So many fish in a barrel, so little time...........

Let me try to simplify this just a bit more so MAYBE you can understand it.

Again, the pot calling the kettle black......

Any equipment that uses nonstandard parts, especially suspension parts, will be harder to maintain, if for no other reason than getting the parts is harder. Plus, the more specialized the part, the more expensive they are. Plus, being suspension parts, they are more critical and can sideline a car quicker. There's such a thing as a volume discount. If parts are common (interchangable) to many types of equipment, it not only drives down the price per unit, but simplifies the parts stock necessary to have on hand at the shops. The less money you have to sink into having a huge selection of specialized and expensive parts, the more money will be available for other things, such as infrastructure improvements.

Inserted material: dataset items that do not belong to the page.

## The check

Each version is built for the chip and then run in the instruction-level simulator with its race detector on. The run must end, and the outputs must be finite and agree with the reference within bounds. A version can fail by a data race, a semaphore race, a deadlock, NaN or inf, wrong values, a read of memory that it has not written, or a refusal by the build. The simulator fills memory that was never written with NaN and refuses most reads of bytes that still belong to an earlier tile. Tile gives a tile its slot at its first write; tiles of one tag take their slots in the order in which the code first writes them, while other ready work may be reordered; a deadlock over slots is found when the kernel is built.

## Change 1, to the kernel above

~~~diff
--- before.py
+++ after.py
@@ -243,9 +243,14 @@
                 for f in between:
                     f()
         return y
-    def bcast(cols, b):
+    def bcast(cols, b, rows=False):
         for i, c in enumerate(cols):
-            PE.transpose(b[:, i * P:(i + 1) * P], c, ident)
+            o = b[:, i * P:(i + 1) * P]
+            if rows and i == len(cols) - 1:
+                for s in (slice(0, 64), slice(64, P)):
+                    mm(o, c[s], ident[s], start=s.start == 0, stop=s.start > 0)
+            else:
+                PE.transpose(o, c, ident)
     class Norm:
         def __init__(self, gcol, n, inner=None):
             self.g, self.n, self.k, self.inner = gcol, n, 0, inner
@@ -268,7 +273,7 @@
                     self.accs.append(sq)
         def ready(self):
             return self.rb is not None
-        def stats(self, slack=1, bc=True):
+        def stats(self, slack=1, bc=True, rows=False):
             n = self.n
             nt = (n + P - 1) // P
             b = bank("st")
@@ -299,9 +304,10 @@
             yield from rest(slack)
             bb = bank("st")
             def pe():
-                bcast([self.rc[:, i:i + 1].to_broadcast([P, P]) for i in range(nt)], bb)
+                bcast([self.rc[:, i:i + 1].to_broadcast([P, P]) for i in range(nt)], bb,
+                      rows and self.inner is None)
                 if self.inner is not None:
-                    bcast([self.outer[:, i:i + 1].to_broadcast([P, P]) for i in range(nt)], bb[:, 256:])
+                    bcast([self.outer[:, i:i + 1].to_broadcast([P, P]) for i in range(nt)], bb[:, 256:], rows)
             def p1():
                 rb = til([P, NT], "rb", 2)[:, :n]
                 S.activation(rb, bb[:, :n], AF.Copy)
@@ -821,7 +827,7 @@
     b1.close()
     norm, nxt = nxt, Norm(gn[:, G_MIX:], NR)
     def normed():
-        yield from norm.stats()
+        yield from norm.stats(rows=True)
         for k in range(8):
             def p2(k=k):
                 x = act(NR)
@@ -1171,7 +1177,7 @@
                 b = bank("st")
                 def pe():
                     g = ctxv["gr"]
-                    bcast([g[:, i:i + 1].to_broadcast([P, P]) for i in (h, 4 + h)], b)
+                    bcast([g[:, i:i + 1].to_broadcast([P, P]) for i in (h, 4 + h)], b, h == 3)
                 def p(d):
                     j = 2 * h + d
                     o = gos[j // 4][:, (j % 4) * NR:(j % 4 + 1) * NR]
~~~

Myabe you should check with an accountant to see how this affects the "bottom line" for a company, any company, not just railroads.

Please re-read the "Catch-22" analogy.

The "retrofit" to make the 89 footers into long runners was simply pulling the coupler and draft gear out of one end of each car and putting in a rigid drawbar. Hardly an expensive change. The Front Runners and Four Runners would need the center spine lengthened, a major structural change.

When TTX retrofitted the 48' spines into 53' spines, that's exactly what they did - lengthened the spine.  What did you think I meant when I mentioned this particular retrofit by TTX?

If it works for one set, it'd work for the other.

And yes, the vendors need to stock all the railroad shops with the new style parts. A new specialized car sitting on the RIP track waiting for one of these parts is:1. taking up valuable space, and 2. not making any money for the owner.

Which is true for any railcar sitting on any siding anywhere for any length of time, a situation that is all to common these days.  Hardly a crisis situation. 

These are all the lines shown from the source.